To the same effect is Smith on Zoning Law and Practice, Chapter VI, p. 108, and § 87, p. 111.

The following Texas cases, while not directly in point, are very persuasive upon the point under discussion: Brown v. Grant, Tex.Civ.App., 2 S.W.2d 285; Meserole v. Board of Adjustment, City of Dallas, Tex.Civ.App., 172 S.W.2d 528.

Turning to the other jurisdictions we have the California case of Jones v. City of Los Angeles, 211 Cal. 304, 295 P. 14; the Wisconsin case of Atkinson v. Piper, 181 Wis. 519, 195 N.W. 544; the Oklahoma case of Shaw v. Calvary Baptist Church, 184 Okl. 454, 88 P.2d 327; the Michigan case of Adams v. Kalamazoo Ice & Fuel Company, 245 Mich. 261, 222 N.W. 86; the Nebraska case of Cassel Realty Co. v. City of Omaha, 144 Neb. 753, 14 N.W.2d 600; and the New Jersey case of Pierritti v. Johnson, 132 N.J.L. 576, 41 A.2d 896. All of these cases support the proposition that zoning ordinances operate prospectively not retrospectively, and that existing nonconforming businesses in a zoning area must be permitted to continue to do business as they had existed prior to any zoning ordinance. Any attempt to eradicate such business is regarded as a misuse of the police power of a state and is unreasonable *133 and unconstitutional as a taking of private property without compensation and without due process of law.

Appellee relies upon such cases as Village of Euclid v. Amber Realty Co., 272 U.S. 365, 47 S. Ct. 114, 71 L. Ed. 303, and Hadacheck v. Sebastian, 239 U.S. 394, 36 S. Ct. 143, 60 L. Ed. 348. The first case does not relate to the eradication of a prior existing business, and the second case relates to a brickyard in a residential area which had become a nuisance. It will be borne in mind that here appellee is trying to require appellants to remove their businesses from a light industrial district to a heavy industrial district or be eradicated, even though appellants were conducting the same businesses on the same premises, in the same buildings, on the same lots, and in the same manner at the time the first zoning ordinance was adopted, and, further, there is no intimation that appellants' businesses have become nuisances in the light industrial district in which they are located.

Appellee contends that inasmuch as appellants are permitted to use their buildings they are in no position to complain that they cannot use the land surrounding such buildings. It is apparent that appellants cannot operate their businesses without using the surrounding land any more than could a drive-in-theatre conduct its business without using the parking space provided for its patrons or a super-market without parking space for its customers. To deny appellants the use of the land surrounding their buildings is in effect a denial to operate their businesses.

Section 8 of the Comprehensive Zoning Ordinance passed by appellee in 1948 may be valid when applied to an automobile wrecking yard which has come into existence since a comprehensive zoning ordinance of 1937 was adopted, but it cannot be used as authority to eradicate a nonconforming business which was in existence prior to the effective date of any zoning ordinance, and which has been continuously carried on at its present place of business without change or expansion and which has not become a public nuisance.
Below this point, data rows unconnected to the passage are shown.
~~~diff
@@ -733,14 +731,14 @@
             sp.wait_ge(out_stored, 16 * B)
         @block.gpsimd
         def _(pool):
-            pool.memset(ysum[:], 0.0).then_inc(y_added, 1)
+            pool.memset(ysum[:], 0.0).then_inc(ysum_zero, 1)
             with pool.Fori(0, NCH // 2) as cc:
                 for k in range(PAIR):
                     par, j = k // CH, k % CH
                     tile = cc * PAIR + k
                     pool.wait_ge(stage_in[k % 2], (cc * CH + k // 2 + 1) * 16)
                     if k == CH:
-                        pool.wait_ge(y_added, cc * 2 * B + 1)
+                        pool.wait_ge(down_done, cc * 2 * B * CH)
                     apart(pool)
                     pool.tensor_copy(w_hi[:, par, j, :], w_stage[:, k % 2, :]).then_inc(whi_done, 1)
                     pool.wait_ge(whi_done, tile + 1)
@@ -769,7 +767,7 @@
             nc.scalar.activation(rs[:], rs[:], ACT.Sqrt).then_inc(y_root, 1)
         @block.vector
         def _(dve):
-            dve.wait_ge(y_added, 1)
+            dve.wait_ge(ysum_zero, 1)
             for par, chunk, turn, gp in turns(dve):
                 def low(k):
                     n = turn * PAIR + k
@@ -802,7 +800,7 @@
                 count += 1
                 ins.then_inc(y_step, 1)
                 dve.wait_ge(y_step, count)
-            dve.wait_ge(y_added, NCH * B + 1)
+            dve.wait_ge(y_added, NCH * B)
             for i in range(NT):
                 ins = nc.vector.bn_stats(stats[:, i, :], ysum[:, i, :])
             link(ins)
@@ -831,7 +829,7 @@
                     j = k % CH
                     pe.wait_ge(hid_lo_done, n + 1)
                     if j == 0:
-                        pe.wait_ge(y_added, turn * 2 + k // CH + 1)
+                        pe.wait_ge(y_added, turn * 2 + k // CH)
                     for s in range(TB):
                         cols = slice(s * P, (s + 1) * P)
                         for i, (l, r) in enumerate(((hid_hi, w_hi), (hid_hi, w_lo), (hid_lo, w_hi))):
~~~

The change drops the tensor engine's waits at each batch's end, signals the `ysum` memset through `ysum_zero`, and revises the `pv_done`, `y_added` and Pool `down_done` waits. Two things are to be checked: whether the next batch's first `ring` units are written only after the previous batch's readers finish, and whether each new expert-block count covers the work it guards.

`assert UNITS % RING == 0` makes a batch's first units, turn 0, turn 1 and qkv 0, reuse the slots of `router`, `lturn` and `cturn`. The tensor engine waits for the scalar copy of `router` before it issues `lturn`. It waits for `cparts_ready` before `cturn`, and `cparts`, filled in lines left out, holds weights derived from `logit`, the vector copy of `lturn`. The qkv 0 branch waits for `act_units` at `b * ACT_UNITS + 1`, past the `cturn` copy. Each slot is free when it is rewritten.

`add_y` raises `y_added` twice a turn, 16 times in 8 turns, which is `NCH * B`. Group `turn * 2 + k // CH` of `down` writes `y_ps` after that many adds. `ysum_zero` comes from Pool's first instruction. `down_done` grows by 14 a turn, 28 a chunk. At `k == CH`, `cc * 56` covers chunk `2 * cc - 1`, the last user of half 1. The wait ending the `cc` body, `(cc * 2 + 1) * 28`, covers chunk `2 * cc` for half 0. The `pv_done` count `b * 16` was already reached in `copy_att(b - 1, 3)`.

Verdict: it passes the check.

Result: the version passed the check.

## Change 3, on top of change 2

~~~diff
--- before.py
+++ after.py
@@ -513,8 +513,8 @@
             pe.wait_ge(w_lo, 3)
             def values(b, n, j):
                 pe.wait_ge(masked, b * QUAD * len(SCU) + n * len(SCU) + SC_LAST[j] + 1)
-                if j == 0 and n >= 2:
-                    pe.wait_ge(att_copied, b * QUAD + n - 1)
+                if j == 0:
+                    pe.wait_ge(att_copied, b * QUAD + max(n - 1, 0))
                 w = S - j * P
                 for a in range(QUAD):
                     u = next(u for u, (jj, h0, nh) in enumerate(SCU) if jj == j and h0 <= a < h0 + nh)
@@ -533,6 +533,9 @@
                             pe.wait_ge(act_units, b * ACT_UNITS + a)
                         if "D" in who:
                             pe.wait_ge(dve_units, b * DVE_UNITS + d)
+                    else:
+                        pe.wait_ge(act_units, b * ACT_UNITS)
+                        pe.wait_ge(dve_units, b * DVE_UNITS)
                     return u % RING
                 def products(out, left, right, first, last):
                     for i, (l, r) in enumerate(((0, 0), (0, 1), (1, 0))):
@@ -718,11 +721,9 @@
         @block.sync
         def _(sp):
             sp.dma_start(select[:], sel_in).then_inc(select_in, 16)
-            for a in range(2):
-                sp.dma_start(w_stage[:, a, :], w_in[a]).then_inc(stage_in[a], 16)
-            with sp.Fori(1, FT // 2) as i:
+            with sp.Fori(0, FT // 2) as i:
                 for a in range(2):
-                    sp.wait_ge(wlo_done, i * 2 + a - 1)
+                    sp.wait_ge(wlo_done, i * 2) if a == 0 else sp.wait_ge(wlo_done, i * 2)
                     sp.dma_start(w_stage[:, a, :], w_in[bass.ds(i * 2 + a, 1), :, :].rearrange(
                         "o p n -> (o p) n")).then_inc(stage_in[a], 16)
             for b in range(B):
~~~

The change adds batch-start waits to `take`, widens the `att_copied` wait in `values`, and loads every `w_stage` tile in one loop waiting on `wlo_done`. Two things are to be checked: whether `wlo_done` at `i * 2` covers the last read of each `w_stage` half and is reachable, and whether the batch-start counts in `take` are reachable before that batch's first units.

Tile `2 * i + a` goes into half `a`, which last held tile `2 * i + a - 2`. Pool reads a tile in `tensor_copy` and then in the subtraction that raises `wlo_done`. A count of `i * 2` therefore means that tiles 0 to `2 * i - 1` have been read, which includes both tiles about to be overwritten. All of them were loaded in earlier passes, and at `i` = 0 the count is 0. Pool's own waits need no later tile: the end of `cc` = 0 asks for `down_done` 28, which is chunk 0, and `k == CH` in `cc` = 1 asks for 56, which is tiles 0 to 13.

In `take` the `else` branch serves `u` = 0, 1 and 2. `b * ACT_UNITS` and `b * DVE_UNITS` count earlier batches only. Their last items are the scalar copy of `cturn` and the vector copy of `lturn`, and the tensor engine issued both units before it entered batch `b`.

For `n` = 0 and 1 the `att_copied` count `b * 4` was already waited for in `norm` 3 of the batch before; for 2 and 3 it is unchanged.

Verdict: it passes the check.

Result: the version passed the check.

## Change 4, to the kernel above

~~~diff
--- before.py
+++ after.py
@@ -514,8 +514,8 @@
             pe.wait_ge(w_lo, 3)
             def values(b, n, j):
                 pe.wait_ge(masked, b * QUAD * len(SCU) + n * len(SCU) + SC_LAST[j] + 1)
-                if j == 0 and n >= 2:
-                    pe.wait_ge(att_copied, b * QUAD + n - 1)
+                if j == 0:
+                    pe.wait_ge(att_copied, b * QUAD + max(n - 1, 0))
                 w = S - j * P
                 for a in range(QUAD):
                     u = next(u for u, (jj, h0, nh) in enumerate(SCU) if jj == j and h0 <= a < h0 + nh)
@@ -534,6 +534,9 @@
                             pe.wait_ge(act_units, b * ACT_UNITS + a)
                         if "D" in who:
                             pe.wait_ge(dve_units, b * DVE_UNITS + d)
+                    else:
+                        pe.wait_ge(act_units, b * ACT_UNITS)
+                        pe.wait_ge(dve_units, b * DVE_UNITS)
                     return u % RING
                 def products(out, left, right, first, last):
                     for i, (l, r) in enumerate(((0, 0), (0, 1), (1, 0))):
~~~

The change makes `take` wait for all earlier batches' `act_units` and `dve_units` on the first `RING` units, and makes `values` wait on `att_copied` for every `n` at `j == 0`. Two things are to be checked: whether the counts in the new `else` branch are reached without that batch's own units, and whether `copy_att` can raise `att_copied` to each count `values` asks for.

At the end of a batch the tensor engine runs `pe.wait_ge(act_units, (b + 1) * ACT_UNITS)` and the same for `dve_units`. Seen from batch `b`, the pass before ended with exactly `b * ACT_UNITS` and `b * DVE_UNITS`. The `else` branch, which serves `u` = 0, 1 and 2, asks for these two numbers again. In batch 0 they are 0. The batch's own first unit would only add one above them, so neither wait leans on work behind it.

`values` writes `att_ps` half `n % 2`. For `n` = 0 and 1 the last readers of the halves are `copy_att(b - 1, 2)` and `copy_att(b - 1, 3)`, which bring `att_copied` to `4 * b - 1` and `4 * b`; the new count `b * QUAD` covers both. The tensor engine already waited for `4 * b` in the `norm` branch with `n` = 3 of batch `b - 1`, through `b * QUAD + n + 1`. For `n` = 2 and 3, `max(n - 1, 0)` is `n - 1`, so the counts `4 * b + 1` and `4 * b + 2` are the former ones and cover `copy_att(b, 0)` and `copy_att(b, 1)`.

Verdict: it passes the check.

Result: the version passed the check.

The judgment of the trial court is reversed and the injunction dissolved.

On Motion for Rehearing

It was the intention of this court in its original opinion herein to order a reversal only of that part of the judgment of the trial court which perpetually enjoined the defendants from using the premises occupied by them as automobile wrecking yards, and it was not intended to reverse that part of the judgment which enjoined the appellants from trespassing and encroaching upon the sidewalks, public easements and public street areas adjacent to their respective places of business.

In order to make this intention clear the judgment heretofore entered herein on February 13, 1952 will be set aside and the judgment of the trial court will be reformed so as to reverse and set aside that part of the judgment of the trial court which perpetually enjoins the appellants from using their respective places of business for an automobile wrecking yard and the judgment as thus reformed will be in all things affirmed.

The motion for a rehearing of appellee has been considered and is overruled.